Iggy Pop and Jim Jarmusch sound like an unlikely pairing. One’s the primal frontman of proto-punk legends The Stooges, the other’s a mellow, measured indie auteur. But maybe there’s something magnetic about their respective brands of Midwest cool. In the early ’90s, Jarmusch shot a short with Tom Waits and Iggy Pop (née James Osterberg) called “Somewhere in California”. It would win the Palme d’Or for Best Short Film at the 1993 Cannes Film Festival, and was included in Jarmusch’s 2004 anthology Coffee and Cigarettes.
Gimme Danger is part of Jarmusch’s two-picture deal with Amazon Studios. The other film in the deal, Paterson, offers a direct shout-out to Iggy Pop in one scene. Paterson is easily one of the best movies of 2016. As for Gimme Danger, it’s sort of a letdown for fans of The Stooges and of Jarmusch. The reason has a lot to do with shape.

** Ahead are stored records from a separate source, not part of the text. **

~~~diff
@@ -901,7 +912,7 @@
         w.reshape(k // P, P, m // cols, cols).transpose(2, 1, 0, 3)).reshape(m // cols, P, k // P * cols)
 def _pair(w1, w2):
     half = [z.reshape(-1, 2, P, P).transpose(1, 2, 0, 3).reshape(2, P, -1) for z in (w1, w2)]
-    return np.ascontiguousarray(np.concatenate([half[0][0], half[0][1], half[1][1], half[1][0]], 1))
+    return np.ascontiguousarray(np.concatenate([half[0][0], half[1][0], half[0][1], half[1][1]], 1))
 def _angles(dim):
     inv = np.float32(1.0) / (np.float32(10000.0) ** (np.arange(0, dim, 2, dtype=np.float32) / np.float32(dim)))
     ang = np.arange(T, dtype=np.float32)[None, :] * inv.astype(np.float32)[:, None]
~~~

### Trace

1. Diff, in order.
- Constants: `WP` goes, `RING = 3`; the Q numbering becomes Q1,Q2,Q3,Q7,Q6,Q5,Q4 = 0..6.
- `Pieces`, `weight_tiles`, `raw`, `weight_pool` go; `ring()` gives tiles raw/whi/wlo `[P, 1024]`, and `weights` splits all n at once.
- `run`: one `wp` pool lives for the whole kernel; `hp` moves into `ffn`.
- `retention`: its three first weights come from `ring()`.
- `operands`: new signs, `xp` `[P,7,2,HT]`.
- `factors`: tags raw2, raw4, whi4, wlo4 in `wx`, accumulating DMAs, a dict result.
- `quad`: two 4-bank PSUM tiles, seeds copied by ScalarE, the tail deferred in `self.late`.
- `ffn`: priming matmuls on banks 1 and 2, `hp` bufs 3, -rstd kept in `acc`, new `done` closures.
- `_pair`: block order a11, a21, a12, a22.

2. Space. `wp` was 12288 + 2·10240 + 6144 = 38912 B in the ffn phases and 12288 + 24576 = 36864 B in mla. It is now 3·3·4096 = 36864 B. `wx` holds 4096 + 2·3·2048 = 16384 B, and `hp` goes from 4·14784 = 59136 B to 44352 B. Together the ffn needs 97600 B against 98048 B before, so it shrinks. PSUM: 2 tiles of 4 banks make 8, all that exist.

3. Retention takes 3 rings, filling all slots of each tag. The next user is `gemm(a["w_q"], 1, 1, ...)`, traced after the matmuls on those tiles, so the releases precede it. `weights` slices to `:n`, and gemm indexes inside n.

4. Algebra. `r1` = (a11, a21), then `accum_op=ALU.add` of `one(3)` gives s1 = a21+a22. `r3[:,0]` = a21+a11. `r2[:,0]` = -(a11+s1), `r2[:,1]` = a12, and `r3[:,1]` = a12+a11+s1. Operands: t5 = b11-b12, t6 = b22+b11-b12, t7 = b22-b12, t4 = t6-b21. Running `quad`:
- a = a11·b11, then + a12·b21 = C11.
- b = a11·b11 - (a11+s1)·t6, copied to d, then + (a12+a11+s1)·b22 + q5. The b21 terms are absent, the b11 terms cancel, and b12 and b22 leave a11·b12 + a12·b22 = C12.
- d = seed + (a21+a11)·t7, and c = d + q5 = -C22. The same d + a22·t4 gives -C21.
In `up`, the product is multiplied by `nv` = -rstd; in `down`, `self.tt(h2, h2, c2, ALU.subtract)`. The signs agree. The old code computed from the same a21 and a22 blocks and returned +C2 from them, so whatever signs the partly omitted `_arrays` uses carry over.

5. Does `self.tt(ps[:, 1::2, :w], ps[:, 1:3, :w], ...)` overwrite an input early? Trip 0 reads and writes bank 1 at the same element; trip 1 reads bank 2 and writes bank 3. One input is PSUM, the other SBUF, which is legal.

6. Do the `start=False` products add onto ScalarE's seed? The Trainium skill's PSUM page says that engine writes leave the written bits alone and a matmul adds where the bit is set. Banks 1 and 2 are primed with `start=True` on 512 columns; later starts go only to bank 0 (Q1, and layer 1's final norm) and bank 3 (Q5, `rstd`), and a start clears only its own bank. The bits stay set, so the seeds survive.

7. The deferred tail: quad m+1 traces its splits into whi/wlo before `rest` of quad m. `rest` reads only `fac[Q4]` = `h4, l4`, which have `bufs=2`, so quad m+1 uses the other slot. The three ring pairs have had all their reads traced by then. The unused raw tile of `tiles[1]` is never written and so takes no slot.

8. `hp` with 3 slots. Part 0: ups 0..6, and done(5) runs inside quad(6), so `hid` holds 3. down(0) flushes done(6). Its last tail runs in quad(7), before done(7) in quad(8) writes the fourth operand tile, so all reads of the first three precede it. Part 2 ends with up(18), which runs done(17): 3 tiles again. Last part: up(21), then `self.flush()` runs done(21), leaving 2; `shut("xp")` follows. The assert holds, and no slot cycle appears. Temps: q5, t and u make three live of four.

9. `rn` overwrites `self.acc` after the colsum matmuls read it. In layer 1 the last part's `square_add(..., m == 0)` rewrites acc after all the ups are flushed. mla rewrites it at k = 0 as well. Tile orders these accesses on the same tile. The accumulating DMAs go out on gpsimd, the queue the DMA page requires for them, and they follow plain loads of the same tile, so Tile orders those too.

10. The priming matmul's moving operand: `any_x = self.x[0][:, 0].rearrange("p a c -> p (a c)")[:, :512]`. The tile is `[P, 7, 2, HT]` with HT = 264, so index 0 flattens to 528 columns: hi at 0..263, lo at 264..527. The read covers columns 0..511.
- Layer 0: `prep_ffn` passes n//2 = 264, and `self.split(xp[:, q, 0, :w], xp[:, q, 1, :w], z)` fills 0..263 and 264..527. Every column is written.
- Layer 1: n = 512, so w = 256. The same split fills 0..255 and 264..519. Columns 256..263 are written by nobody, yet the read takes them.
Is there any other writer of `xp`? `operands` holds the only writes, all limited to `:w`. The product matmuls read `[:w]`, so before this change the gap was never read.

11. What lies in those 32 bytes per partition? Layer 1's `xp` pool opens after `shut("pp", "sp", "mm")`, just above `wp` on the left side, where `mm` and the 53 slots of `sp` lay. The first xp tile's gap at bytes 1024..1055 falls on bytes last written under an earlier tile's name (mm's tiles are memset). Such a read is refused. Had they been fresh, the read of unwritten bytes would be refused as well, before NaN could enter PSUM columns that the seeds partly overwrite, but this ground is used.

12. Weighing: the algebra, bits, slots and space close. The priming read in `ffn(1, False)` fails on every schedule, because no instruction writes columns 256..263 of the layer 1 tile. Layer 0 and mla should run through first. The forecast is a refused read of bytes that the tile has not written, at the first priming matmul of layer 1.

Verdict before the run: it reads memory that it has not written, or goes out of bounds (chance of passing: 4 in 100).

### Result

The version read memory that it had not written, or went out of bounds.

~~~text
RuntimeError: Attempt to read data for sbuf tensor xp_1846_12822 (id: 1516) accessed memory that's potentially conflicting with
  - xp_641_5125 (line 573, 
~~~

[This review originally ran as part of Flixist’s coverage of the 54th New York Film Festival. It has been reposted to coincide with the theatrical release of the film.]
Gimme Danger
Director: Jim Jarmusch
Release Date: October 28, 2016
Rating: R
I’ll start by accentuating the positive. It’s great to watch the Stooges take a victory lap. After years of being a posse of indigent riffraff, The Stooges are now music demigods. On camera, Iggy Pop has such a smooth, comforting cool about him. Whenever he’s telling a story, I experienced an anticipatory glee, waiting for that smirk to flourish into laughter and an unbridled smile. Stooges drummer Scott Asheton, by contrast, has a labored voice of a working class life lived hard. His late brother, Ron, pops up in archival interviews. Latter-day Stooges member James Williamson sits near his amp in a bathroom; we also spend some time with Minuteman frontman Mike Watt, who’s part of The Stooges’ reunion lineup.
After the pre-title stinger (standard issue in so many docs these days), Jarmusch starts in Iggy Pop’s childhood. Little James Osterberg, who lived in a trailer, tortured his parents with a drumkit and learned punk stagecraft from The Howdy Doody Show. We then zip through the band’s formation in the ’60s, with a little bit of exploration of the political scene in Ann Arbor, Michigan. The Stooges live communally, and share the stage with their big brother band The MC5. Then they record their self-titled album, and then they put out Funhouse, and then it’s on to Raw Power. And then this happens, and then this other thing, oh and this.
At a certain point it dawned on me: Gimme Danger was mostly comprised of “and-thens”. It’s more like the events as fleshed out bullet points, not the life of a band as an essay.
Jarmusch includes footage of the infamous Cincinnati Pop Fest performance in which Iggy Pop, held aloft by the crowd, smears peanut butter all over his chest and goes hogwild. So oddball and unconventional, which makes the limp plainness of Gimme Danger a bummer. It doesn’t feel like a Jarmusch movie at all. Instead, it’s more like a competent TV documentary on The Stooges, but one that never really goes deep enough. They mention the radical politics of Ann Arbor and hanging with The MC5, but that’s it. They mention a stint in the Chelsea Hotel, but not much more than the fact they stayed there. So much room for expansion, amusing tangents, the sorts of anecdotes that give texture to a life. But mostly it’s all back to the bullet points.
I come back to the idea of shape that I mentioned earlier. While talking about “Search and Destroy” on Raw Power, Iggy explains the metaphoric shape of the song. Williamson’s guitar fills the space in such a dense way, and that informed how Ron played his leads and how Iggy did his vocals. Pieces come together, play off each other, rework and reconstitute themselves, and find a means of working in combination that kicks like a goddamn drum. You hear or sense that shaping everywhere on Raw Power, which is why it’s one of the best albums of all time. You’re listening to a band when it gets it and gels.
Gimme Danger seems to lack this sense of shape, or cohesion, if you prefer. If this interview goes here, how is it complemented there? And if this footage does this, what should that footage do to complement it? Admittedly, editing seems like the most difficult part of documentary film. Still, I wonder what Gimme Danger might have been with just a bit more shaping. It’s not bad, don’t get me wrong, but it’s not something I’ll put on repeat.